··· RECORD SET ···

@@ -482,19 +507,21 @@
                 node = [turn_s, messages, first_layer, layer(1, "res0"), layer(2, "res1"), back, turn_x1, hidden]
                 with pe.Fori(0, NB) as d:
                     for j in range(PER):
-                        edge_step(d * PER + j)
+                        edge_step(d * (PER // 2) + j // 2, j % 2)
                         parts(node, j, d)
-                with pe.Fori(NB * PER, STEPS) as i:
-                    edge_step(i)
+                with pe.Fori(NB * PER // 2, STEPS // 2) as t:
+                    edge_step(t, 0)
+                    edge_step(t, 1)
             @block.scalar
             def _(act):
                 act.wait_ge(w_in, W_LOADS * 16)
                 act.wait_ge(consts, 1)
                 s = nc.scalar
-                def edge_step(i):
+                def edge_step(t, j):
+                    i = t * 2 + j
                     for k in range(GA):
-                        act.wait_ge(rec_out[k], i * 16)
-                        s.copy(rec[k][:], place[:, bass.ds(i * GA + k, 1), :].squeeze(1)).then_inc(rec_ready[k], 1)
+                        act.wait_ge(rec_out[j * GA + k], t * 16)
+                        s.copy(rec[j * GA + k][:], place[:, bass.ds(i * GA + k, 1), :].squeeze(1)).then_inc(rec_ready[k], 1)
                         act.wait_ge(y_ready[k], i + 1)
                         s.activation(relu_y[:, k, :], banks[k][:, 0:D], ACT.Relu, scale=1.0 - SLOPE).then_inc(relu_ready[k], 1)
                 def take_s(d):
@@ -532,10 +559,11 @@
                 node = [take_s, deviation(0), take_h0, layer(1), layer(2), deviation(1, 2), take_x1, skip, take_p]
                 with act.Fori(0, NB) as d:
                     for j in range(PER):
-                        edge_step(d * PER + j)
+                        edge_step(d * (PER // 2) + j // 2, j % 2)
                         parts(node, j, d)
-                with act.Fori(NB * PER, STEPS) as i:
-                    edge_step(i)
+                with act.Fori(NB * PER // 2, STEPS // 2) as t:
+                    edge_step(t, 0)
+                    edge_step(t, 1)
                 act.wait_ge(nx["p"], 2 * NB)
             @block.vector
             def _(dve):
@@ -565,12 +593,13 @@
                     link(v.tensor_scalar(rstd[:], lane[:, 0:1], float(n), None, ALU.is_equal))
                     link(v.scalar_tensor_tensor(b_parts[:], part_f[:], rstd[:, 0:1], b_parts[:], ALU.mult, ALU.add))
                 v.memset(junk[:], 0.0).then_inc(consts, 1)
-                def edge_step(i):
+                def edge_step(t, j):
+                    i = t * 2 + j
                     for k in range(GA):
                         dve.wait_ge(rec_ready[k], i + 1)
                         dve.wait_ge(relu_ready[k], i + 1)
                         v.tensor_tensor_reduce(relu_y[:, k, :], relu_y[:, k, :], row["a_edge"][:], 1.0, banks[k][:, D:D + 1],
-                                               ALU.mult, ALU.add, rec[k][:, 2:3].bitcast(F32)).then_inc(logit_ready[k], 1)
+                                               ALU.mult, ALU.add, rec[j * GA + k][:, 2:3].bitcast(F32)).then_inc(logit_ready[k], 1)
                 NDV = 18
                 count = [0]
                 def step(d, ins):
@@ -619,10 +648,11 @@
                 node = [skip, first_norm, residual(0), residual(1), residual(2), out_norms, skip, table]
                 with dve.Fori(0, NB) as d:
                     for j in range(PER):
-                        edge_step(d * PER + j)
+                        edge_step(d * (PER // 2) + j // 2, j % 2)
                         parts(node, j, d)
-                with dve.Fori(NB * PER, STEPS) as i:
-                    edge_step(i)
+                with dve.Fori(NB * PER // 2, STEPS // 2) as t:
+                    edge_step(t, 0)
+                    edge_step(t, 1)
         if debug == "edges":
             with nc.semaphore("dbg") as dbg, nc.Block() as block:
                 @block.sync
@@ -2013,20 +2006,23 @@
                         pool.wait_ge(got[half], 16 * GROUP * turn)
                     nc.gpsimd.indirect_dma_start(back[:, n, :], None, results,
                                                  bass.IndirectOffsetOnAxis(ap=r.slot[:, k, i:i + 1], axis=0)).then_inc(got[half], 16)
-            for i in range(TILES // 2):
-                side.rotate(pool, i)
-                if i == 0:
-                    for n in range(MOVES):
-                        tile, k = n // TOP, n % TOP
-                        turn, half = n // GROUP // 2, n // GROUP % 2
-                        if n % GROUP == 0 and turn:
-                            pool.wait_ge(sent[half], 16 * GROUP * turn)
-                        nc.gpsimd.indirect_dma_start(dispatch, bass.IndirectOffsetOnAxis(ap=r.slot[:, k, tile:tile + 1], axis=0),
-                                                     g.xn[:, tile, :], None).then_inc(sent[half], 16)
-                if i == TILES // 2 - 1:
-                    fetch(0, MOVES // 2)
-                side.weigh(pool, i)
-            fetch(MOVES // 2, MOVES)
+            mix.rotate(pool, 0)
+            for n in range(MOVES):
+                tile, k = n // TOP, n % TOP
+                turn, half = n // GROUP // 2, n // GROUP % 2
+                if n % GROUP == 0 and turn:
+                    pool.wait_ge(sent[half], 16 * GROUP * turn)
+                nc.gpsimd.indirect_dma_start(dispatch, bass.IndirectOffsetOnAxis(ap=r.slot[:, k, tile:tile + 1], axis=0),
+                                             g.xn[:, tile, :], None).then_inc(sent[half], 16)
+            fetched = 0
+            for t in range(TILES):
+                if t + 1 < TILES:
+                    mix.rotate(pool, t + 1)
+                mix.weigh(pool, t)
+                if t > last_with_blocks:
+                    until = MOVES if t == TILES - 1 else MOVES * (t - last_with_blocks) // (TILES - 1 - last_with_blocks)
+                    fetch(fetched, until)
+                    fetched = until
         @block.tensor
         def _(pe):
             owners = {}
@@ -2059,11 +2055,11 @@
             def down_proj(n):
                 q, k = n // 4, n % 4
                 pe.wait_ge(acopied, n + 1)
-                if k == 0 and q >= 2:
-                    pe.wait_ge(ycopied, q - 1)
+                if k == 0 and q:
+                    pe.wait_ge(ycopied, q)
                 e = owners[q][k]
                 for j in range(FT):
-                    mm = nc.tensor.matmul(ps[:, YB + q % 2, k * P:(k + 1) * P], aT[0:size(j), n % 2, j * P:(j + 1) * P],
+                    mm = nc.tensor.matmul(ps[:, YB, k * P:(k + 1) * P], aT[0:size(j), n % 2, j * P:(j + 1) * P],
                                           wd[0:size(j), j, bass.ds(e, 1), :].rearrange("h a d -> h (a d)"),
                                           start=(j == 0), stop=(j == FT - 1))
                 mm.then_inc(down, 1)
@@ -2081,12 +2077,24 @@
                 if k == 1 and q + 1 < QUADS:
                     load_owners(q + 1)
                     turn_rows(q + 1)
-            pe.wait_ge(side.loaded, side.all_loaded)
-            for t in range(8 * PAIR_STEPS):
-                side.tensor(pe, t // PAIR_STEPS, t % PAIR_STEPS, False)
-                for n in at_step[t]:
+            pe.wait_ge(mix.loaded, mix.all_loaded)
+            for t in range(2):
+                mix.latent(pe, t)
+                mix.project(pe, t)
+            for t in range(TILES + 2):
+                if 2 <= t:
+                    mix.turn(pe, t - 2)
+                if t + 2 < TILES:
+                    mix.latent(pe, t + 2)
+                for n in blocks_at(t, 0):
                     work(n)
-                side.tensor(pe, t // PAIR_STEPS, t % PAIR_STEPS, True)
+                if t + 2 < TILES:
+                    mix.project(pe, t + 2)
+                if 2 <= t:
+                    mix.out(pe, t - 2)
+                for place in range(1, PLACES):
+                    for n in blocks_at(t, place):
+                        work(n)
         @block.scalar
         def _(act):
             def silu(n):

···

■ REQUIREMENT ■
Pull every line that holds the string "layer" out of the records.

■ RESULT OF THIS TASK ■
                 node = [turn_s, messages, first_layer, layer(1, "res0"), layer(2, "res1"), back, turn_x1, hidden]
                 node = [take_s, deviation(0), take_h0, layer(1), layer(2), deviation(1, 2), take_x1, skip, take_p]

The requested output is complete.